------ EXTRACTED RECORDS ------

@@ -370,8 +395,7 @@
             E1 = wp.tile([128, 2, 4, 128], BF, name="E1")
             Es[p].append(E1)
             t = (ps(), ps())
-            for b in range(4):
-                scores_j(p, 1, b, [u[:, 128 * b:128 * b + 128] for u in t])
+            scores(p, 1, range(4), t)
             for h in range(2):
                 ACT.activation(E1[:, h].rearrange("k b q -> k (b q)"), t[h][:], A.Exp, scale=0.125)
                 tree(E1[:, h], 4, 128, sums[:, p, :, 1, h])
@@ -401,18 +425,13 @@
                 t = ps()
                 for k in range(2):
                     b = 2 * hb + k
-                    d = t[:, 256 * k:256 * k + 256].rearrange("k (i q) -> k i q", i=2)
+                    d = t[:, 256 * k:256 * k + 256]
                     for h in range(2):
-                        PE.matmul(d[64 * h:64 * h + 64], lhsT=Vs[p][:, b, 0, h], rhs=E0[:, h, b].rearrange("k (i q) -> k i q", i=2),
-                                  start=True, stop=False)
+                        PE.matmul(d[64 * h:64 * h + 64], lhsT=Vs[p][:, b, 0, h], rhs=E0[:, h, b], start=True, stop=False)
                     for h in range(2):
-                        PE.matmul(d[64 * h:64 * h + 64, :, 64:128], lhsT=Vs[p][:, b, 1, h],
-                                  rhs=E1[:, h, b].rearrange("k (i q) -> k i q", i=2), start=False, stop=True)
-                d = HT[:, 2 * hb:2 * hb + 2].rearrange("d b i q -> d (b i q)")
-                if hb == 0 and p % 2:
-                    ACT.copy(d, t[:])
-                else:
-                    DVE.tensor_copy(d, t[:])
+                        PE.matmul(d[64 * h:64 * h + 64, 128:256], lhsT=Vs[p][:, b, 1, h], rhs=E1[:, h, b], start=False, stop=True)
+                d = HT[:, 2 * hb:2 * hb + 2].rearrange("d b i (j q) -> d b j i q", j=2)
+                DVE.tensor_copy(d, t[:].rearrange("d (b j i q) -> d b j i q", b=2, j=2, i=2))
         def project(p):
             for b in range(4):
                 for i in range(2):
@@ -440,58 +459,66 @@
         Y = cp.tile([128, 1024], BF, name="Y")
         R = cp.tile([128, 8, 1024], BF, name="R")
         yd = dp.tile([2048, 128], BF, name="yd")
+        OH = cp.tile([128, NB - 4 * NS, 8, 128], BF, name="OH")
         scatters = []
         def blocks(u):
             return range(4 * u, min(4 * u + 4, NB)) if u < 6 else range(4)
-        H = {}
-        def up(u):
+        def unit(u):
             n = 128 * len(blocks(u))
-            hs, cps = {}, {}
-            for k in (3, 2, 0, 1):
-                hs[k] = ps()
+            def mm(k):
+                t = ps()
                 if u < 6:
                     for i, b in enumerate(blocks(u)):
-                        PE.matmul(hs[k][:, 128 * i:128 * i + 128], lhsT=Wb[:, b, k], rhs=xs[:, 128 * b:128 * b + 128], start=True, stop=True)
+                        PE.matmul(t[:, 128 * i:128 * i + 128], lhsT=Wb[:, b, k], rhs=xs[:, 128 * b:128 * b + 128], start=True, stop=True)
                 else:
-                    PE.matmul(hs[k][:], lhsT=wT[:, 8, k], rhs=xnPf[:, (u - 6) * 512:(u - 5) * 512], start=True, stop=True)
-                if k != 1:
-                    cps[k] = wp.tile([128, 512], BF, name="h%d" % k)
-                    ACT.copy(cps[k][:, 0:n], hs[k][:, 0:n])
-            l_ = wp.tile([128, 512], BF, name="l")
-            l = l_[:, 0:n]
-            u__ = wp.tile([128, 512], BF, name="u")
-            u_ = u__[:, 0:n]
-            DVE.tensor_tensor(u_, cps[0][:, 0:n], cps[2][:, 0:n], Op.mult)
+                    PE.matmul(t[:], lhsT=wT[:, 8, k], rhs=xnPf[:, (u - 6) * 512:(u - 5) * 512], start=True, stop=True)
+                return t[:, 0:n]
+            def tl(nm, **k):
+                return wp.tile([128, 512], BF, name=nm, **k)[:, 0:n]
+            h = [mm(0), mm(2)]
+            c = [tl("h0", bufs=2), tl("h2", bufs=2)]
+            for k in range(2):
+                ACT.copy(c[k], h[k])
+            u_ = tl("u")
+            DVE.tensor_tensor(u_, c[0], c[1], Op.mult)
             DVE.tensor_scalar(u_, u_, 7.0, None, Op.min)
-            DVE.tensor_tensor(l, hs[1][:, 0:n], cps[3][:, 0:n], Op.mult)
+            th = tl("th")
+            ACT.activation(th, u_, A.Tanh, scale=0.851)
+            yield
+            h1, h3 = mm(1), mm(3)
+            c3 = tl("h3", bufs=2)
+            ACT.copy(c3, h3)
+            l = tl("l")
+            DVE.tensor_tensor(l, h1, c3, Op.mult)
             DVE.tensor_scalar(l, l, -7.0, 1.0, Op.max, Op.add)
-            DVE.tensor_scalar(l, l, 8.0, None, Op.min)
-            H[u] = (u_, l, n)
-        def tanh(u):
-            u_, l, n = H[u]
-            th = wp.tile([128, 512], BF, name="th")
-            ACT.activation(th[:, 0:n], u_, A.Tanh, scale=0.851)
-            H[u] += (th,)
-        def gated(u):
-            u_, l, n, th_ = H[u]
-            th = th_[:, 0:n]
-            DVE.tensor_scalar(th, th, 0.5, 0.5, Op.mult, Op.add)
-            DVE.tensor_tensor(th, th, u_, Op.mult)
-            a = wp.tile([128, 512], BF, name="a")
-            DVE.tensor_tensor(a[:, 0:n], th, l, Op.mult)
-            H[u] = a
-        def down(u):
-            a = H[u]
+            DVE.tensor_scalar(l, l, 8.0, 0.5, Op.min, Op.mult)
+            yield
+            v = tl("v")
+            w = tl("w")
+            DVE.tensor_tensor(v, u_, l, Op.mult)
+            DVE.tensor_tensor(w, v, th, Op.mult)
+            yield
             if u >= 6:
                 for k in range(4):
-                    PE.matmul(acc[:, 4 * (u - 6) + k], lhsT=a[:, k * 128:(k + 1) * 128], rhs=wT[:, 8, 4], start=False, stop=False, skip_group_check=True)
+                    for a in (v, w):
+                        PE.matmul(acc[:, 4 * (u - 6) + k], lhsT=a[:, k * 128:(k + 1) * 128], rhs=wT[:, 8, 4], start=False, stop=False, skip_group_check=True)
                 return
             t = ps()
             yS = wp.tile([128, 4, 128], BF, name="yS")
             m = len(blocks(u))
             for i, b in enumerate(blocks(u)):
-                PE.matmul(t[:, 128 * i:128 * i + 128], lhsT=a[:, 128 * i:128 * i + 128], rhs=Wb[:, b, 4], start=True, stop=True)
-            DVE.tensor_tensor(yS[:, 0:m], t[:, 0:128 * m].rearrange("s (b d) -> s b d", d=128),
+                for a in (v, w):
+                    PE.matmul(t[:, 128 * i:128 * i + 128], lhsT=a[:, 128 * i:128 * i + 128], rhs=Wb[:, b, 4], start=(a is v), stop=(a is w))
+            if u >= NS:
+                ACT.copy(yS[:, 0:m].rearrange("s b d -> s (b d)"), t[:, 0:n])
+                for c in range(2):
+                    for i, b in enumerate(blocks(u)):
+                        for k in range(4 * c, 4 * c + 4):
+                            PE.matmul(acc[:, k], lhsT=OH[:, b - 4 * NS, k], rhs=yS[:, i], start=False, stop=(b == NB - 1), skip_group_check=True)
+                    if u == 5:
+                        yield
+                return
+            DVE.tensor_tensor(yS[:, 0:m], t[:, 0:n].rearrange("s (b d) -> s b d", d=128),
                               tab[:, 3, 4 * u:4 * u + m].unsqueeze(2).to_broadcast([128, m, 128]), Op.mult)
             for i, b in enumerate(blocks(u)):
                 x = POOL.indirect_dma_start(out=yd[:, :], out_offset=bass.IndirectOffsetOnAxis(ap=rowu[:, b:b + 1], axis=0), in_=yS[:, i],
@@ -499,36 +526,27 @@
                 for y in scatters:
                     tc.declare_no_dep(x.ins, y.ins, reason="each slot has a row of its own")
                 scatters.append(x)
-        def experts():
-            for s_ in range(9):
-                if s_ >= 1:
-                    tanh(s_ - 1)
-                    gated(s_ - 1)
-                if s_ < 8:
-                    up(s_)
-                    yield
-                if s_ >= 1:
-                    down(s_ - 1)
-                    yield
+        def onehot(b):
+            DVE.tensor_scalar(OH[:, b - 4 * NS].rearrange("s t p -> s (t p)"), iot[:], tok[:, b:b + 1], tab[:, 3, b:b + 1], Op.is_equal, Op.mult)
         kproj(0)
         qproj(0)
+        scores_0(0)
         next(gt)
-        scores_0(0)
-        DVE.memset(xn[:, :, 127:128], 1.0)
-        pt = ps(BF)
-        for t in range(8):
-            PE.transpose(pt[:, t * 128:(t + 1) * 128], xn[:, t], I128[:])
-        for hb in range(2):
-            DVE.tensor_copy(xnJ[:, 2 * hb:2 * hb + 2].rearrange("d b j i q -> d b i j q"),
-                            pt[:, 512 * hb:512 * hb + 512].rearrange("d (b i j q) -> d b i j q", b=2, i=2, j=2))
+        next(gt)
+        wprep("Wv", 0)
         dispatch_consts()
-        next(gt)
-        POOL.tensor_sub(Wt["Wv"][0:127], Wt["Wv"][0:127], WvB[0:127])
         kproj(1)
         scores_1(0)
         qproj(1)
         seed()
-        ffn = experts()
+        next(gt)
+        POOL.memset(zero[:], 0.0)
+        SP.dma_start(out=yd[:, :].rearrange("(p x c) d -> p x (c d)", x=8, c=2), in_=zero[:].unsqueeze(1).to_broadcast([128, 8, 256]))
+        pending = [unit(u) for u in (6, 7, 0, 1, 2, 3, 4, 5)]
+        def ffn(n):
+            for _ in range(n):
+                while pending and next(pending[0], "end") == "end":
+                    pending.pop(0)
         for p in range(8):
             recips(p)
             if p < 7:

------

Take the listing from its first line to the line containing "t[h][:], A.Exp, scale=0.125)". Reproduce those lines exactly and nothing else.

§ **RESPONSE TO THE EXERCISE**
@@ -370,8 +395,7 @@
             E1 = wp.tile([128, 2, 4, 128], BF, name="E1")
             Es[p].append(E1)
             t = (ps(), ps())
-            for b in range(4):
-                scores_j(p, 1, b, [u[:, 128 * b:128 * b + 128] for u in t])
+            scores(p, 1, range(4), t)
             for h in range(2):
                 ACT.activation(E1[:, h].rearrange("k b q -> k (b q)"), t[h][:], A.Exp, scale=0.125)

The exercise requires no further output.